Zeus rose up, toppled Chronos and seized power for himself. He's not the paramount God in the pantheon. But Chronos literally is time. He has time on his side. Sooner or later Zeus will fuck up and Chronos will come back to power. Zeus is ruling on borrowed time. He's not the eternal and unchanging power of the universe. He's a powerful warlord who has seized power temporarily.

There's an important lesson here about impermanence. Those we think are powerful and eternal will vanish. The only constant is change. The universe is fundamentally transitory.

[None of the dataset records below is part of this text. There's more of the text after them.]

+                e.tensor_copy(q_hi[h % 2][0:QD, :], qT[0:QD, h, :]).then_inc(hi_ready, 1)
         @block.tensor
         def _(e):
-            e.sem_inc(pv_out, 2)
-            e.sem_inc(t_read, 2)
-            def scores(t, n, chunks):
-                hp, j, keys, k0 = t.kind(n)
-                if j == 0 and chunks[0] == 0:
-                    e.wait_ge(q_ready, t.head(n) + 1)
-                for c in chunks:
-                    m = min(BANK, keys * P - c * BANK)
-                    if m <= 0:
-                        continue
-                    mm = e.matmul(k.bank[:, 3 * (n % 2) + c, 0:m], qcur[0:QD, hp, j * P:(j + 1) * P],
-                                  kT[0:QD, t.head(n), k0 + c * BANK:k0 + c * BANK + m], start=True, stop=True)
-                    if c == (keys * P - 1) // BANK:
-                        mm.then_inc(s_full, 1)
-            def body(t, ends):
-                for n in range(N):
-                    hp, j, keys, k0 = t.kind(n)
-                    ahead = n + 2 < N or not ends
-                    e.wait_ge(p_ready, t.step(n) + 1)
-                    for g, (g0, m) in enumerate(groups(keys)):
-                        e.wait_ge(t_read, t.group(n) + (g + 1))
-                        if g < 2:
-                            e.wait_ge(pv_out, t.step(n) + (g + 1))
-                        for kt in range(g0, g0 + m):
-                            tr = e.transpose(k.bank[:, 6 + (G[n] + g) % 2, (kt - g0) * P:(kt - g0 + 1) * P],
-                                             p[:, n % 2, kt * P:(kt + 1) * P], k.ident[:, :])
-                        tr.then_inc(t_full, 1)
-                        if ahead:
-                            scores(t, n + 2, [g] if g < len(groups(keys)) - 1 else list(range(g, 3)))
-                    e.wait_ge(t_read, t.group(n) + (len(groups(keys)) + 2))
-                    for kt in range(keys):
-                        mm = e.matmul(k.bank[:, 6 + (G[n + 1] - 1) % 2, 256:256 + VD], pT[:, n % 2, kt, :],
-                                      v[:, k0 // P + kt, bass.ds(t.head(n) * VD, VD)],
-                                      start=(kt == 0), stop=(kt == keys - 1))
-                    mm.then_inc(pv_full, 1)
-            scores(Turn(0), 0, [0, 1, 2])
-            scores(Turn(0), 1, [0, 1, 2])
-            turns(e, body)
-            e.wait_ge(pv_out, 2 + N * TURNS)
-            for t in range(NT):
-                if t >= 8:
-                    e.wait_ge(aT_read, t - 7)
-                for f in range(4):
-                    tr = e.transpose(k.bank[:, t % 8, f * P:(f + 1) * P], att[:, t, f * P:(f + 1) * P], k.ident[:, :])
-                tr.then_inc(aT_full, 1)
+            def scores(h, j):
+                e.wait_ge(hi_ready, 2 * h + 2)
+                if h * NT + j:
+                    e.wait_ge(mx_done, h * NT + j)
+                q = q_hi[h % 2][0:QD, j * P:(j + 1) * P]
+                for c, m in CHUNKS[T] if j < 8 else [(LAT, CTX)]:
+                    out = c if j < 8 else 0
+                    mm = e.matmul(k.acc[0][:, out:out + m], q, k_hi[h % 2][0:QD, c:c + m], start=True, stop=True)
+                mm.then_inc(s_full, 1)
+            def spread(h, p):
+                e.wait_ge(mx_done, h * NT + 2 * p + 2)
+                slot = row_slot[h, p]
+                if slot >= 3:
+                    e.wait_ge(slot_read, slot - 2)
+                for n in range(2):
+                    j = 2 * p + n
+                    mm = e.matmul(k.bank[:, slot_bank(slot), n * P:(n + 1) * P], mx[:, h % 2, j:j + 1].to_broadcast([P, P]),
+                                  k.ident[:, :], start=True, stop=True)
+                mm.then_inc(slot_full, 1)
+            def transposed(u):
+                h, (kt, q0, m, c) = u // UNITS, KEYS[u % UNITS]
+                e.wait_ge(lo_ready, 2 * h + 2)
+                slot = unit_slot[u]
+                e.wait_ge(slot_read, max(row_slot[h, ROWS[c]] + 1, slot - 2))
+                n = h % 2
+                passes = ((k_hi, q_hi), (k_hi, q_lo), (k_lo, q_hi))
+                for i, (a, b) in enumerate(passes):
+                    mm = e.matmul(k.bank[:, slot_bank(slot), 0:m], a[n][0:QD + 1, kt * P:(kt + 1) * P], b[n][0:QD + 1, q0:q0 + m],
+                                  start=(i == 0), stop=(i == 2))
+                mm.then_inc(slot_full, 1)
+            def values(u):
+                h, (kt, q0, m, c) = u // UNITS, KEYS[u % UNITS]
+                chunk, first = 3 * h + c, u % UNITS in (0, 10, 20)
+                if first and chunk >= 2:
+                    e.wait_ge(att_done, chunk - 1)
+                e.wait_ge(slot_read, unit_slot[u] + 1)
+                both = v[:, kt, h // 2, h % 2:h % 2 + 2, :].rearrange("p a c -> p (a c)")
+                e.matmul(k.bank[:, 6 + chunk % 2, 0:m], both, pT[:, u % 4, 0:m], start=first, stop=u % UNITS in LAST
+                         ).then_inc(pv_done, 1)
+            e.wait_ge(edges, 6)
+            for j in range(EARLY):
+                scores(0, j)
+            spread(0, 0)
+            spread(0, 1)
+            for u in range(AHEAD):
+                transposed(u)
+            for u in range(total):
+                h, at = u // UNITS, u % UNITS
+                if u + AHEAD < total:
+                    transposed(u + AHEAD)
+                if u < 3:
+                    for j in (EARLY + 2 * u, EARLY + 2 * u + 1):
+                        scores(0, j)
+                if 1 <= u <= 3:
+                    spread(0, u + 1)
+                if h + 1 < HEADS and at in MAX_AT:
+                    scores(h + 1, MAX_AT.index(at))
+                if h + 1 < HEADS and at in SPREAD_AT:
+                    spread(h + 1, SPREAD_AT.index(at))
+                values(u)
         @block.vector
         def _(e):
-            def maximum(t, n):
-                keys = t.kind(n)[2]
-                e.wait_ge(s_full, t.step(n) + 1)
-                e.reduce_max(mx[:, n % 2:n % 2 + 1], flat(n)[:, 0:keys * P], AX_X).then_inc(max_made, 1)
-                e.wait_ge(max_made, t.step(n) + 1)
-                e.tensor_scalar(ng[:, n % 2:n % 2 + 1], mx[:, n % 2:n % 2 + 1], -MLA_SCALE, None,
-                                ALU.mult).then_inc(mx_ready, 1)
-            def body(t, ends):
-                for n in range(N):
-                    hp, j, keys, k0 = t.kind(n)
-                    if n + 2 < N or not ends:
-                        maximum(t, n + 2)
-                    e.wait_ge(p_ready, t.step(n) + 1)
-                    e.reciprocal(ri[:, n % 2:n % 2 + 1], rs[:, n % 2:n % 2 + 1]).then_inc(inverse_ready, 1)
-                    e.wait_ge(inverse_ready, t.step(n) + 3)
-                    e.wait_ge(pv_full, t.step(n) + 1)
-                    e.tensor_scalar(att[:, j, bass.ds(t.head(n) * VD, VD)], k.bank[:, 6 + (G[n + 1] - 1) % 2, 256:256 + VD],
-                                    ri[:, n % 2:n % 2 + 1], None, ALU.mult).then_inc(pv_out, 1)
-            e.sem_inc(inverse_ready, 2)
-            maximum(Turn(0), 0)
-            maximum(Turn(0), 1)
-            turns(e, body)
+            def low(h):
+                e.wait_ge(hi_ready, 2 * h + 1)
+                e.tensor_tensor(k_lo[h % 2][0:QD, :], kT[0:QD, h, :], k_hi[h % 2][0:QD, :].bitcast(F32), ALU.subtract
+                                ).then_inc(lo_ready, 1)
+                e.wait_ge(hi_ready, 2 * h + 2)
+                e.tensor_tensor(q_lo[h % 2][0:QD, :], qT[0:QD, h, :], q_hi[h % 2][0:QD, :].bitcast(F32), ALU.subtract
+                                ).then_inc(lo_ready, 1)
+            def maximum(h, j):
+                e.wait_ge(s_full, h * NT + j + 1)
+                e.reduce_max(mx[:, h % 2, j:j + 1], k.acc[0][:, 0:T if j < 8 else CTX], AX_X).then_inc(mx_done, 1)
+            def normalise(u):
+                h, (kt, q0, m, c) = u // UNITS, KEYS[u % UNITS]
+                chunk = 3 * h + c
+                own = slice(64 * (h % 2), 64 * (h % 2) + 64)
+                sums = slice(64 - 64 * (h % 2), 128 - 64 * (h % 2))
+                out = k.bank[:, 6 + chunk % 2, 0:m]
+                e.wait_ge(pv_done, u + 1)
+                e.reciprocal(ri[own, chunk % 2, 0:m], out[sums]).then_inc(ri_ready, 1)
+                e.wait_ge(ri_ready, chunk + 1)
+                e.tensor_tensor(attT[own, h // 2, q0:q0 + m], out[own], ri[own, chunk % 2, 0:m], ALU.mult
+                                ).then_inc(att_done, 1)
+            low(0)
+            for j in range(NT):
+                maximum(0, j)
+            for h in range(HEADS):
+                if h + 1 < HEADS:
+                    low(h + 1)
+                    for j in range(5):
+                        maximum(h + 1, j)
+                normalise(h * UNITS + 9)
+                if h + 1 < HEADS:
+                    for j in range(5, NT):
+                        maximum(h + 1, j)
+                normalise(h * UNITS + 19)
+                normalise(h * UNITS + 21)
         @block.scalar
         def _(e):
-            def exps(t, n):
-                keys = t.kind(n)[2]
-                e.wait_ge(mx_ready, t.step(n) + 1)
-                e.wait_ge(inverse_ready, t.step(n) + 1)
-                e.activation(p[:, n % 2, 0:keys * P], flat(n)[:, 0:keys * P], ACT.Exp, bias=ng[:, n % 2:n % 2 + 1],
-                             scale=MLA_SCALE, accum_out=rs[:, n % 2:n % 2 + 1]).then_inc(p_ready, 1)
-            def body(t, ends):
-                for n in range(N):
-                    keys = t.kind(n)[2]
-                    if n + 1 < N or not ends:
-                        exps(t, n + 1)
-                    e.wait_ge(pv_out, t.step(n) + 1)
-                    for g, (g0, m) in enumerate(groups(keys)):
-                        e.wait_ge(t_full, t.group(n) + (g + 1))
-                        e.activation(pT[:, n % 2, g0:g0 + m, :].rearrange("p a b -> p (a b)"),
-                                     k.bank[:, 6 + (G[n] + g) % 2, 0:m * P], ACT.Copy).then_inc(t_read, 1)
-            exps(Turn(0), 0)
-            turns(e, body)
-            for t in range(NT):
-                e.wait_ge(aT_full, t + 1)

There's a bit of wisdom here.

I love ancient religious texts. They're often so intelligently formulated.
 
That sounds familiar.

Ozymandias

I met a traveller from an antique land
Who said: "Two vast and trunkless legs of stone
Stand in the desert . . . Near them, on the sand,
Half sunk, a shattered visage lies, whose frown,
And wrinkled lip, and sneer of cold command,
Tell that its sculptor well those passions read
Which yet survive, stamped on these lifeless things,
The hand that mocked them, and the heart that fed:
And on the pedestal these words appear:
'My name is Ozymandias, king of kings:
Look on my works, ye Mighty, and despair!'
Nothing beside remains. Round the decay
Of that colossal wreck, boundless and bare
The lone and level sands stretch far away."

~ Percy Bysshe Shelley
 
That sounds familiar.

Ozymandias

I met a traveller from an antique land
Who said: "Two vast and trunkless legs of stone
Stand in the desert . . . Near them, on the sand,
Half sunk, a shattered visage lies, whose frown,
And wrinkled lip, and sneer of cold command,
Tell that its sculptor well those passions read
Which yet survive, stamped on these lifeless things,
The hand that mocked them, and the heart that fed:
And on the pedestal these words appear:
'My name is Ozymandias, king of kings:
Look on my works, ye Mighty, and despair!'
Nothing beside remains. Round the decay
Of that colossal wreck, boundless and bare
The lone and level sands stretch far away."

~ Percy Bysshe Shelley

That's my favourite poem. I once travelled to Egypt to stand in front of that statue to read the poem. I did other stuff as well. But that was the goal. The statue is in Luxor/Karnak. I have a bit of an obsession with that poem.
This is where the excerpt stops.